%%

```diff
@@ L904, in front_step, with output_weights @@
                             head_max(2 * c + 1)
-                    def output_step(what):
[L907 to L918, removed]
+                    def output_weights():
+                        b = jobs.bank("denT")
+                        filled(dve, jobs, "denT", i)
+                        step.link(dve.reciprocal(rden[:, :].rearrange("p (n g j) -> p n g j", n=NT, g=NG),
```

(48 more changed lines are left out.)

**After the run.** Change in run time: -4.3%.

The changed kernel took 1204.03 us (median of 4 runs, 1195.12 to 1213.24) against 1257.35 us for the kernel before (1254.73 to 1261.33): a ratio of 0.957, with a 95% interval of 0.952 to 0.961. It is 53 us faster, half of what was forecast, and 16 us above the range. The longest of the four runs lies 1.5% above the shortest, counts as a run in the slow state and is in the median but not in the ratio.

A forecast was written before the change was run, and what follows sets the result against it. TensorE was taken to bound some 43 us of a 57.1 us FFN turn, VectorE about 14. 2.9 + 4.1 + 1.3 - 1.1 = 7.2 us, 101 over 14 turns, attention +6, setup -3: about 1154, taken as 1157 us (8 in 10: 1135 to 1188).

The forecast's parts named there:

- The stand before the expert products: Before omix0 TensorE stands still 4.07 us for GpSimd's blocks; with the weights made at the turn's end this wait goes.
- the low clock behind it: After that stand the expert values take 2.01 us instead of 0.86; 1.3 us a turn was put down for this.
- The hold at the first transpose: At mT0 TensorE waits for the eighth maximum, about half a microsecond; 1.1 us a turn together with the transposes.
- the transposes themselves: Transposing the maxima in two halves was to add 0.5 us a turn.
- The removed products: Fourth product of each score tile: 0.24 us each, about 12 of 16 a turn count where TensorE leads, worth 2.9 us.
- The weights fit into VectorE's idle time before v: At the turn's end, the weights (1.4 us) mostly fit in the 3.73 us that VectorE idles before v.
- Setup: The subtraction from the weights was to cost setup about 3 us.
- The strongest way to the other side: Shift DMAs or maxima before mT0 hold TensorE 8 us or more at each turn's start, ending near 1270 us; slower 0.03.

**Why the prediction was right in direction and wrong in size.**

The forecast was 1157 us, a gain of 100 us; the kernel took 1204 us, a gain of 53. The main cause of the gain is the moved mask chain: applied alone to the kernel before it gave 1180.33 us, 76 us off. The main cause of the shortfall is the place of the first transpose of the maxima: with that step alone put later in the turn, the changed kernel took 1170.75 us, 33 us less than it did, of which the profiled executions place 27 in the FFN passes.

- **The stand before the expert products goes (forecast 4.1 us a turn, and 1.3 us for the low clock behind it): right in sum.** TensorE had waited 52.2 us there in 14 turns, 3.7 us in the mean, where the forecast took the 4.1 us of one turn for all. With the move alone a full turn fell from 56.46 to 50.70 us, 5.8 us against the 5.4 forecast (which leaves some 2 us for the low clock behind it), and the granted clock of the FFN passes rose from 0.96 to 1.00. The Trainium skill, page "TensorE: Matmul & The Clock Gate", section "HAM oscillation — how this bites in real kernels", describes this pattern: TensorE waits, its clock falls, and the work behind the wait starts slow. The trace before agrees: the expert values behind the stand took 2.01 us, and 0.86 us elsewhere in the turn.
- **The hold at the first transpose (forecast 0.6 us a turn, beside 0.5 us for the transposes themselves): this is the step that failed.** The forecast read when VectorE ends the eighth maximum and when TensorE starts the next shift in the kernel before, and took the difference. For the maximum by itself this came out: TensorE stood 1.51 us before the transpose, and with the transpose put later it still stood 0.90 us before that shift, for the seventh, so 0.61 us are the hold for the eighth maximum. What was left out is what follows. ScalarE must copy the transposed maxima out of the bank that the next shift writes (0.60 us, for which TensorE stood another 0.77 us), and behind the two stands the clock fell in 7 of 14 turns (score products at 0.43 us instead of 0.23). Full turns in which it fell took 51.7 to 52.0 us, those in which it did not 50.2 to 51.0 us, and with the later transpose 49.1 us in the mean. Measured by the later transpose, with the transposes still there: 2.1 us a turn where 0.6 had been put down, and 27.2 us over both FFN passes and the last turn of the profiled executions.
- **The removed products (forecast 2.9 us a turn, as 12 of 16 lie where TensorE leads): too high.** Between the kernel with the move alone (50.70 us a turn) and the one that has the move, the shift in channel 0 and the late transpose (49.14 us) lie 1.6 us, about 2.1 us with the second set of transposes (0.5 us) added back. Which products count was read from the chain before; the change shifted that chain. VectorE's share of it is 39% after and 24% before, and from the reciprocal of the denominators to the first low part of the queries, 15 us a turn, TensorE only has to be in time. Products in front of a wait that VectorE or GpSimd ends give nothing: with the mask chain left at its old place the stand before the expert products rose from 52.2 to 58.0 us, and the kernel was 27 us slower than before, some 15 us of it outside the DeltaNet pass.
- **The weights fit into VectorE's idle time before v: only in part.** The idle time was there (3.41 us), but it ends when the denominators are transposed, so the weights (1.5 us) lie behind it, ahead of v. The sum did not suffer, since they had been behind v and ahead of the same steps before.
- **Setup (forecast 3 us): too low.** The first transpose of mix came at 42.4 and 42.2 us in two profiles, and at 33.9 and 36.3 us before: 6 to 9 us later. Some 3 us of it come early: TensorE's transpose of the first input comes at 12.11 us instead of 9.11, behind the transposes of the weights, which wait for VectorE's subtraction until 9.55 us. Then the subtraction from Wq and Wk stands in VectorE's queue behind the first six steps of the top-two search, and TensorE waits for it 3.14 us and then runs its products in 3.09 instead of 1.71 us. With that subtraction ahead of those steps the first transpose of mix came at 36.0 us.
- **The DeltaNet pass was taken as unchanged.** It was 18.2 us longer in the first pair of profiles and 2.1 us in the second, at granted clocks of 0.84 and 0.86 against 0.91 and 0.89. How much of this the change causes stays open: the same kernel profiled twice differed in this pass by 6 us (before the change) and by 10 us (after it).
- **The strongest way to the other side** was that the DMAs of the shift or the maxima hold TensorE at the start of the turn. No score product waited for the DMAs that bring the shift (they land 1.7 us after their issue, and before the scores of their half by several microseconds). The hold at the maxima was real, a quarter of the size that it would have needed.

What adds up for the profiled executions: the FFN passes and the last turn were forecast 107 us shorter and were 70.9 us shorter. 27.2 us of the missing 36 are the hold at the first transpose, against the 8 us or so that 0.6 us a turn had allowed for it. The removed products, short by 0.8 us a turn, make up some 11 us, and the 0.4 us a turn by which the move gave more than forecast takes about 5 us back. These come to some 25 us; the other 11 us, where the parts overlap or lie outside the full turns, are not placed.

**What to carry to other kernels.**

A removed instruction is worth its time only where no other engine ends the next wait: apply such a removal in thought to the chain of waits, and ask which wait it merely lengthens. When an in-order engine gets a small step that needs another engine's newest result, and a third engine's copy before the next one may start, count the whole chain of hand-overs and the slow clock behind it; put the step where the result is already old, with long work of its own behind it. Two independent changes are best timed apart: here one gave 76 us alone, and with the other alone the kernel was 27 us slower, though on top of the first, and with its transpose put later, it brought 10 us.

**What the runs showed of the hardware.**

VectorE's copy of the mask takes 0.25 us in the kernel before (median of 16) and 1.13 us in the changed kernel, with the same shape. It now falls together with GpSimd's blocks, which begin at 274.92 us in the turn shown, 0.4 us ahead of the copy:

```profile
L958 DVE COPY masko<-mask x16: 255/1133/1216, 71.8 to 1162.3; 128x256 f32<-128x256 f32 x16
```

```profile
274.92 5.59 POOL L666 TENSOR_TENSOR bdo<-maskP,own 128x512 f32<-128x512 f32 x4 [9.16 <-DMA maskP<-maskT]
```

%%

Transcribe the records above exactly, keeping every line.

Expected answer –
```diff
@@ L904, in front_step, with output_weights @@
                             head_max(2 * c + 1)
-                    def output_step(what):
[L907 to L918, removed]
+                    def output_weights():
+                        b = jobs.bank("denT")
+                        filled(dve, jobs, "denT", i)
+                        step.link(dve.reciprocal(rden[:, :].rearrange("p (n g j) -> p n g j", n=NT, g=NG),
```

(48 more changed lines are left out.)

**After the run.** Change in run time: -4.3%.

The changed kernel took 1204.03 us (median of 4 runs, 1195.12 to 1213.24) against 1257.35 us for the kernel before (1254.73 to 1261.33): a ratio of 0.957, with a 95% interval of 0.952 to 0.961. It is 53 us faster, half of what was forecast, and 16 us above the range. The longest of the four runs lies 1.5% above the shortest, counts as a run in the slow state and is in the median but not in the ratio.

A forecast was written before the change was run, and what follows sets the result against it. TensorE was taken to bound some 43 us of a 57.1 us FFN turn, VectorE about 14. 2.9 + 4.1 + 1.3 - 1.1 = 7.2 us, 101 over 14 turns, attention +6, setup -3: about 1154, taken as 1157 us (8 in 10: 1135 to 1188).

The forecast's parts named there:

- The stand before the expert products: Before omix0 TensorE stands still 4.07 us for GpSimd's blocks; with the weights made at the turn's end this wait goes.
- the low clock behind it: After that stand the expert values take 2.01 us instead of 0.86; 1.3 us a turn was put down for this.
- The hold at the first transpose: At mT0 TensorE waits for the eighth maximum, about half a microsecond; 1.1 us a turn together with the transposes.
- the transposes themselves: Transposing the maxima in two halves was to add 0.5 us a turn.
- The removed products: Fourth product of each score tile: 0.24 us each, about 12 of 16 a turn count where TensorE leads, worth 2.9 us.
- The weights fit into VectorE's idle time before v: At the turn's end, the weights (1.4 us) mostly fit in the 3.73 us that VectorE idles before v.
- Setup: The subtraction from the weights was to cost setup about 3 us.
- The strongest way to the other side: Shift DMAs or maxima before mT0 hold TensorE 8 us or more at each turn's start, ending near 1270 us; slower 0.03.

**Why the prediction was right in direction and wrong in size.**

The forecast was 1157 us, a gain of 100 us; the kernel took 1204 us, a gain of 53. The main cause of the gain is the moved mask chain: applied alone to the kernel before it gave 1180.33 us, 76 us off. The main cause of the shortfall is the place of the first transpose of the maxima: with that step alone put later in the turn, the changed kernel took 1170.75 us, 33 us less than it did, of which the profiled executions place 27 in the FFN passes.

- **The stand before the expert products goes (forecast 4.1 us a turn, and 1.3 us for the low clock behind it): right in sum.** TensorE had waited 52.2 us there in 14 turns, 3.7 us in the mean, where the forecast took the 4.1 us of one turn for all. With the move alone a full turn fell from 56.46 to 50.70 us, 5.8 us against the 5.4 forecast (which leaves some 2 us for the low clock behind it), and the granted clock of the FFN passes rose from 0.96 to 1.00. The Trainium skill, page "TensorE: Matmul & The Clock Gate", section "HAM oscillation — how this bites in real kernels", describes this pattern: TensorE waits, its clock falls, and the work behind the wait starts slow. The trace before agrees: the expert values behind the stand took 2.01 us, and 0.86 us elsewhere in the turn.
- **The hold at the first transpose (forecast 0.6 us a turn, beside 0.5 us for the transposes themselves): this is the step that failed.** The forecast read when VectorE ends the eighth maximum and when TensorE starts the next shift in the kernel before, and took the difference. For the maximum by itself this came out: TensorE stood 1.51 us before the transpose, and with the transpose put later it still stood 0.90 us before that shift, for the seventh, so 0.61 us are the hold for the eighth maximum. What was left out is what follows. ScalarE must copy the transposed maxima out of the bank that the next shift writes (0.60 us, for which TensorE stood another 0.77 us), and behind the two stands the clock fell in 7 of 14 turns (score products at 0.43 us instead of 0.23). Full turns in which it fell took 51.7 to 52.0 us, those in which it did not 50.2 to 51.0 us, and with the later transpose 49.1 us in the mean. Measured by the later transpose, with the transposes still there: 2.1 us a turn where 0.6 had been put down, and 27.2 us over both FFN passes and the last turn of the profiled executions.
- **The removed products (forecast 2.9 us a turn, as 12 of 16 lie where TensorE leads): too high.** Between the kernel with the move alone (50.70 us a turn) and the one that has the move, the shift in channel 0 and the late transpose (49.14 us) lie 1.6 us, about 2.1 us with the second set of transposes (0.5 us) added back. Which products count was read from the chain before; the change shifted that chain. VectorE's share of it is 39% after and 24% before, and from the reciprocal of the denominators to the first low part of the queries, 15 us a turn, TensorE only has to be in time. Products in front of a wait that VectorE or GpSimd ends give nothing: with the mask chain left at its old place the stand before the expert products rose from 52.2 to 58.0 us, and the kernel was 27 us slower than before, some 15 us of it outside the DeltaNet pass.
- **The weights fit into VectorE's idle time before v: only in part.** The idle time was there (3.41 us), but it ends when the denominators are transposed, so the weights (1.5 us) lie behind it, ahead of v. The sum did not suffer, since they had been behind v and ahead of the same steps before.
- **Setup (forecast 3 us): too low.** The first transpose of mix came at 42.4 and 42.2 us in two profiles, and at 33.9 and 36.3 us before: 6 to 9 us later. Some 3 us of it come early: TensorE's transpose of the first input comes at 12.11 us instead of 9.11, behind the transposes of the weights, which wait for VectorE's subtraction until 9.55 us. Then the subtraction from Wq and Wk stands in VectorE's queue behind the first six steps of the top-two search, and TensorE waits for it 3.14 us and then runs its products in 3.09 instead of 1.71 us. With that subtraction ahead of those steps the first transpose of mix came at 36.0 us.
- **The DeltaNet pass was taken as unchanged.** It was 18.2 us longer in the first pair of profiles and 2.1 us in the second, at granted clocks of 0.84 and 0.86 against 0.91 and 0.89. How much of this the change causes stays open: the same kernel profiled twice differed in this pass by 6 us (before the change) and by 10 us (after it).
- **The strongest way to the other side** was that the DMAs of the shift or the maxima hold TensorE at the start of the turn. No score product waited for the DMAs that bring the shift (they land 1.7 us after their issue, and before the scores of their half by several microseconds). The hold at the maxima was real, a quarter of the size that it would have needed.

What adds up for the profiled executions: the FFN passes and the last turn were forecast 107 us shorter and were 70.9 us shorter. 27.2 us of the missing 36 are the hold at the first transpose, against the 8 us or so that 0.6 us a turn had allowed for it. The removed products, short by 0.8 us a turn, make up some 11 us, and the 0.4 us a turn by which the move gave more than forecast takes about 5 us back. These come to some 25 us; the other 11 us, where the parts overlap or lie outside the full turns, are not placed.

**What to carry to other kernels.**

A removed instruction is worth its time only where no other engine ends the next wait: apply such a removal in thought to the chain of waits, and ask which wait it merely lengthens. When an in-order engine gets a small step that needs another engine's newest result, and a third engine's copy before the next one may start, count the whole chain of hand-overs and the slow clock behind it; put the step where the result is already old, with long work of its own behind it. Two independent changes are best timed apart: here one gave 76 us alone, and with the other alone the kernel was 27 us slower, though on top of the first, and with its transpose put later, it brought 10 us.

**What the runs showed of the hardware.**

VectorE's copy of the mask takes 0.25 us in the kernel before (median of 16) and 1.13 us in the changed kernel, with the same shape. It now falls together with GpSimd's blocks, which begin at 274.92 us in the turn shown, 0.4 us ahead of the copy:

```profile
L958 DVE COPY masko<-mask x16: 255/1133/1216, 71.8 to 1162.3; 128x256 f32<-128x256 f32 x16
```

```profile
274.92 5.59 POOL L666 TENSOR_TENSOR bdo<-maskP,own 128x512 f32<-128x512 f32 x4 [9.16 <-DMA maskP<-maskT]
```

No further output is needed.